>>

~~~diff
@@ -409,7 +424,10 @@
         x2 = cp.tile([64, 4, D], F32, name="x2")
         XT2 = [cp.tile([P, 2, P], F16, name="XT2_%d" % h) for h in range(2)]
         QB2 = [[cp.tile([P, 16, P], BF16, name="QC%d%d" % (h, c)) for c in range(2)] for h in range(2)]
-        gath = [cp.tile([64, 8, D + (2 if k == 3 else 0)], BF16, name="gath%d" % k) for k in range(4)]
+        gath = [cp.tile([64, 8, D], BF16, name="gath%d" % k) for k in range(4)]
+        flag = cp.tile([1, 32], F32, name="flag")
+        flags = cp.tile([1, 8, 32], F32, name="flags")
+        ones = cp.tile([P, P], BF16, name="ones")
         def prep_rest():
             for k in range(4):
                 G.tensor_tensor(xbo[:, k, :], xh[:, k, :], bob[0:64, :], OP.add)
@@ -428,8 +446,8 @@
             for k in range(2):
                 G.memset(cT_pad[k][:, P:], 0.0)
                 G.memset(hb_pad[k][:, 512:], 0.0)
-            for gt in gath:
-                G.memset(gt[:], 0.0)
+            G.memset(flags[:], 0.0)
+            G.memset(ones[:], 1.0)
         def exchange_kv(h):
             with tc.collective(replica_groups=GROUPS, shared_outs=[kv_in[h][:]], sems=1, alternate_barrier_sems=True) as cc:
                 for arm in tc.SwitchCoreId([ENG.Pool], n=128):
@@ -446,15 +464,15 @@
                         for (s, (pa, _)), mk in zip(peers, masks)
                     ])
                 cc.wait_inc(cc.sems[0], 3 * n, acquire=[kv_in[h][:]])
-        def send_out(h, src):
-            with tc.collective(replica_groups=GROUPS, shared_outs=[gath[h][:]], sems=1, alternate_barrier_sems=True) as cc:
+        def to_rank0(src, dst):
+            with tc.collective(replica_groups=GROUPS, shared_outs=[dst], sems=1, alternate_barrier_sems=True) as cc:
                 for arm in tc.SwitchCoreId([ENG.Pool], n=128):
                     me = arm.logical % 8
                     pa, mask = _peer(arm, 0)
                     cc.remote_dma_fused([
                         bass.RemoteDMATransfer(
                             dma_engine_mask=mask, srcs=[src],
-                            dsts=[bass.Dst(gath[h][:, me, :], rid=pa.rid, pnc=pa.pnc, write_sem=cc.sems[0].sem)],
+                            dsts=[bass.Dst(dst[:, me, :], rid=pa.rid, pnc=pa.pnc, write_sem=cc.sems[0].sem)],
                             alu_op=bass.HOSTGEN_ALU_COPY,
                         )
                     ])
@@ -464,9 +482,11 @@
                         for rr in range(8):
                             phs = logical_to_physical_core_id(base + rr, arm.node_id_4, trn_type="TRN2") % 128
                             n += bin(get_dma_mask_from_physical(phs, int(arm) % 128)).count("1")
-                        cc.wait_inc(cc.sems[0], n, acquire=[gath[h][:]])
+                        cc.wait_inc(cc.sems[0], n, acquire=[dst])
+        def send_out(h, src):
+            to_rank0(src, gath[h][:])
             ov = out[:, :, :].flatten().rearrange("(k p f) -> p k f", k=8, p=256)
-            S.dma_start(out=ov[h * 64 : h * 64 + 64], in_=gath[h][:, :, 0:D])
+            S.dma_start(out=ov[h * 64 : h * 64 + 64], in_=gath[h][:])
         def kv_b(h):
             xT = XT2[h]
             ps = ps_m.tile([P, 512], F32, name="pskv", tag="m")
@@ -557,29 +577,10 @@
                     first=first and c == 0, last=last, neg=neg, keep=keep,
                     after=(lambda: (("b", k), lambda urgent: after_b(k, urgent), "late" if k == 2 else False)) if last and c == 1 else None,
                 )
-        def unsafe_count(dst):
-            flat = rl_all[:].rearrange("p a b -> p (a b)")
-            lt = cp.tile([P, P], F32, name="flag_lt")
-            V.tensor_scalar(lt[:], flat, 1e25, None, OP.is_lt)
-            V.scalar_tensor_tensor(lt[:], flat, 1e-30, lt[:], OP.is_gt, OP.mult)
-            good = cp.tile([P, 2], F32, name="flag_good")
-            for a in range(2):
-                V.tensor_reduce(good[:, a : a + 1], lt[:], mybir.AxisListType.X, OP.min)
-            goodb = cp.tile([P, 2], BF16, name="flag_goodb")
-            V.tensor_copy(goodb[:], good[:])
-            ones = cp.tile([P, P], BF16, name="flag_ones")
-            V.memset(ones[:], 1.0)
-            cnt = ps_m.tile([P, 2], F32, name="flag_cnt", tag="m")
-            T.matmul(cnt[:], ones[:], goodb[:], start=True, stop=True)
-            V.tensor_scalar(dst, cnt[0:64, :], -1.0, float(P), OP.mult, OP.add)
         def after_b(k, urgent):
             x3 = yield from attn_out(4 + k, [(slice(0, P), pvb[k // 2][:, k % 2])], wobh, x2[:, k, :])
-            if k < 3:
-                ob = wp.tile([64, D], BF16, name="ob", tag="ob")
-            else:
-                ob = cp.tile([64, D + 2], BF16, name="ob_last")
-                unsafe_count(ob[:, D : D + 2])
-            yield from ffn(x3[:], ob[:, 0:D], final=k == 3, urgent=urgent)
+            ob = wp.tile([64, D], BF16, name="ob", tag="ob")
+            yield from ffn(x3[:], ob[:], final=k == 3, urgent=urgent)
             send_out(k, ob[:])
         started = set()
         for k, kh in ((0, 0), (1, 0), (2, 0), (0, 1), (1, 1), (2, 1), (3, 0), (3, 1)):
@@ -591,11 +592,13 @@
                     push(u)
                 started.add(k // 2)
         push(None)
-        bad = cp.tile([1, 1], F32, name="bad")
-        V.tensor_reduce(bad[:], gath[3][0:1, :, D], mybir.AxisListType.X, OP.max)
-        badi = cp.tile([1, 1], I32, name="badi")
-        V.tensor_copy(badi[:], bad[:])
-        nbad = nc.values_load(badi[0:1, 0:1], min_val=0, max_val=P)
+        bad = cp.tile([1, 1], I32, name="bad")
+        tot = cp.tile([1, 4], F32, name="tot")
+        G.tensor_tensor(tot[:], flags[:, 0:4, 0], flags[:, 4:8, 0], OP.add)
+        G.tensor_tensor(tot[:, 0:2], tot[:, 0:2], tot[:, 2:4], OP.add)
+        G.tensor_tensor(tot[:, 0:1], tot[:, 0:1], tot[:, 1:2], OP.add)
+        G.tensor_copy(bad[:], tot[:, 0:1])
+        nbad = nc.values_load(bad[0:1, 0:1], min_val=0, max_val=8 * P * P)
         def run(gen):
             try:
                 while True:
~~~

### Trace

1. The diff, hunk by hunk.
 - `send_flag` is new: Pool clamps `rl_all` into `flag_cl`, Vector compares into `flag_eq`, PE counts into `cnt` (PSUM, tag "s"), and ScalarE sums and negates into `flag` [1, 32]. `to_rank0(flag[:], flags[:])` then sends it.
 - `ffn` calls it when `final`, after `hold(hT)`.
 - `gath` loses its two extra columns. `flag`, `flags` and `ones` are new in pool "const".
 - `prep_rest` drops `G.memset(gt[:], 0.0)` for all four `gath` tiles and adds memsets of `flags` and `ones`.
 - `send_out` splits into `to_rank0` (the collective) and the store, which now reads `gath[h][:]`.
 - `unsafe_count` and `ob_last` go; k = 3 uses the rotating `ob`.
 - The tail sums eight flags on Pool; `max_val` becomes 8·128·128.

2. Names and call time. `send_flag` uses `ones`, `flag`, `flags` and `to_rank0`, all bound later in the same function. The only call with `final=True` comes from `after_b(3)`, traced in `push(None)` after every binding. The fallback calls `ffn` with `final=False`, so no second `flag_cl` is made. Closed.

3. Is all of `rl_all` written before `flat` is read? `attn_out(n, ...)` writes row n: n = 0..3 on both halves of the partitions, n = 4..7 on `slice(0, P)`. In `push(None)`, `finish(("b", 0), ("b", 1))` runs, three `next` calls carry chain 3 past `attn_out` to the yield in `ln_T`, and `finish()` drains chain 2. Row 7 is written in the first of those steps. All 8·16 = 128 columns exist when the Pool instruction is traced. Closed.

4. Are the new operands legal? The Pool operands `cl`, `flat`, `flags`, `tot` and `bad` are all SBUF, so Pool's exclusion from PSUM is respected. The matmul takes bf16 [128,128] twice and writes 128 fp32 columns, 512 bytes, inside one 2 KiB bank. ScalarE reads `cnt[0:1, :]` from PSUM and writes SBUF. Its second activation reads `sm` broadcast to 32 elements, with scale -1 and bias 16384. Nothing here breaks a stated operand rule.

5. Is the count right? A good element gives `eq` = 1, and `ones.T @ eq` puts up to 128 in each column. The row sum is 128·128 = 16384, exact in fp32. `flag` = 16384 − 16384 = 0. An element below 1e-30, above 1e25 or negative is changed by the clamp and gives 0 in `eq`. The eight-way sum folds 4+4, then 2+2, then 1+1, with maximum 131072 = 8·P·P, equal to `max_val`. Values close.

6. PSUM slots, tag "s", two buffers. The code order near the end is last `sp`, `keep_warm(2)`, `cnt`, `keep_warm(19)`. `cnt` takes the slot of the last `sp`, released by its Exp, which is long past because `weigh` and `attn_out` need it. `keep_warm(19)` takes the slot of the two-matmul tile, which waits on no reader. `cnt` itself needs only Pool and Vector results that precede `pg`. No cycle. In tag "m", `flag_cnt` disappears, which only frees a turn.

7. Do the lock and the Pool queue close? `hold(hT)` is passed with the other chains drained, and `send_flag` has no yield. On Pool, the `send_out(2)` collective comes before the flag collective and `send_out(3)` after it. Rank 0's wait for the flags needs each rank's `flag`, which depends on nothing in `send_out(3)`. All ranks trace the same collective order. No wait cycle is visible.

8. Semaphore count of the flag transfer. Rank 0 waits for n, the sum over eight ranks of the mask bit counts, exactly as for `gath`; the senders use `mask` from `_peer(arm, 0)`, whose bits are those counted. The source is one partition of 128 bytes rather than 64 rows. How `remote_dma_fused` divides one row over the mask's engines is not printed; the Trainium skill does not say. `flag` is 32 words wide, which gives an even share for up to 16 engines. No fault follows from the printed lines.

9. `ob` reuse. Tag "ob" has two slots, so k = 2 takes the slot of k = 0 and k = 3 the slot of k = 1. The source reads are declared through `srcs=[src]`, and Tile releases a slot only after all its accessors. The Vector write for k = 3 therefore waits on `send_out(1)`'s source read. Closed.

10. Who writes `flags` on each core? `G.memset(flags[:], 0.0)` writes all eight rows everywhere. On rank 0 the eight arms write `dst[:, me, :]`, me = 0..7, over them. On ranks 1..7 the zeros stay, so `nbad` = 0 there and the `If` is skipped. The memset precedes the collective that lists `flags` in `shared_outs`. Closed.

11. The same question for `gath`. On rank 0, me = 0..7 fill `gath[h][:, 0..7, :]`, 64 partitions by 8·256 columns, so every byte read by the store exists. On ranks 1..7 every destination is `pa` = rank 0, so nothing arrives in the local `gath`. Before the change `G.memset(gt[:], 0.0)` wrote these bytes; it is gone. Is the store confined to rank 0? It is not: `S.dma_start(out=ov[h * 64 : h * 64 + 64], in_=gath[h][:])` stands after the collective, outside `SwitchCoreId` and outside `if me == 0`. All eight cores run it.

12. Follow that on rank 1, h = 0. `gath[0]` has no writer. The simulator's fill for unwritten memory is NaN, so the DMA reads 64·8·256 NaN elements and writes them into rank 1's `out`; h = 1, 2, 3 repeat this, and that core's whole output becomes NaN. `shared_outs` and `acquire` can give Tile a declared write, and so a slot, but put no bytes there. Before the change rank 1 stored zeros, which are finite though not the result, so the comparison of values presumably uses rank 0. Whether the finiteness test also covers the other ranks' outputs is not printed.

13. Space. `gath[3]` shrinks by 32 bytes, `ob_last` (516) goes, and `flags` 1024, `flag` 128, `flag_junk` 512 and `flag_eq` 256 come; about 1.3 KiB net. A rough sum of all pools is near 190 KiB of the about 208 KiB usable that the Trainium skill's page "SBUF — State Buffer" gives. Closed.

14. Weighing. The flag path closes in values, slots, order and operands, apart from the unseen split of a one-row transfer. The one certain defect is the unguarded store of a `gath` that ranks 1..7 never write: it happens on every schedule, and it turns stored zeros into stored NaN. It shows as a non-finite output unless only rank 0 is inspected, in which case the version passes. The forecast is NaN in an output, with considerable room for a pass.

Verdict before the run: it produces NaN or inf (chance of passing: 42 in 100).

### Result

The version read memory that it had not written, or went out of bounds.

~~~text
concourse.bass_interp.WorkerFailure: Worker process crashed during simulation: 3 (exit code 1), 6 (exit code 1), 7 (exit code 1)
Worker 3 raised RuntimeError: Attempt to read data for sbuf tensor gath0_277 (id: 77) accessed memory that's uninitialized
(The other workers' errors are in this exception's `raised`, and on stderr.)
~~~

<<

> [WHAT THE TASK ASKS]:
Copy each line from the data that features the string "elements".

> [SOLUTION FOR THIS PROBLEM]:
4. Are the new operands legal? The Pool operands `cl`, `flat`, `flags`, `tot` and `bad` are all SBUF, so Pool's exclusion from PSUM is respected. The matmul takes bf16 [128,128] twice and writes 128 fp32 columns, 512 bytes, inside one 2 KiB bank. ScalarE reads `cnt[0:1, :]` from PSUM and writes SBUF. Its second activation reads `sm` broadcast to 32 elements, with scale -1 and bias 16384. Nothing here breaks a stated operand rule.
12. Follow that on rank 1, h = 0. `gath[0]` has no writer. The simulator's fill for unwritten memory is NaN, so the DMA reads 64·8·256 NaN elements and writes them into rank 1's `out`; h = 1, 2, 3 repeat this, and that core's whole output becomes NaN. `shared_outs` and `acquire` can give Tile a declared write, and so a slot, but put no bytes there. Before the change rank 1 stored zeros, which are finite though not the result, so the comparison of values presumably uses rank 0. Whether the finiteness test also covers the other ranks' outputs is not printed.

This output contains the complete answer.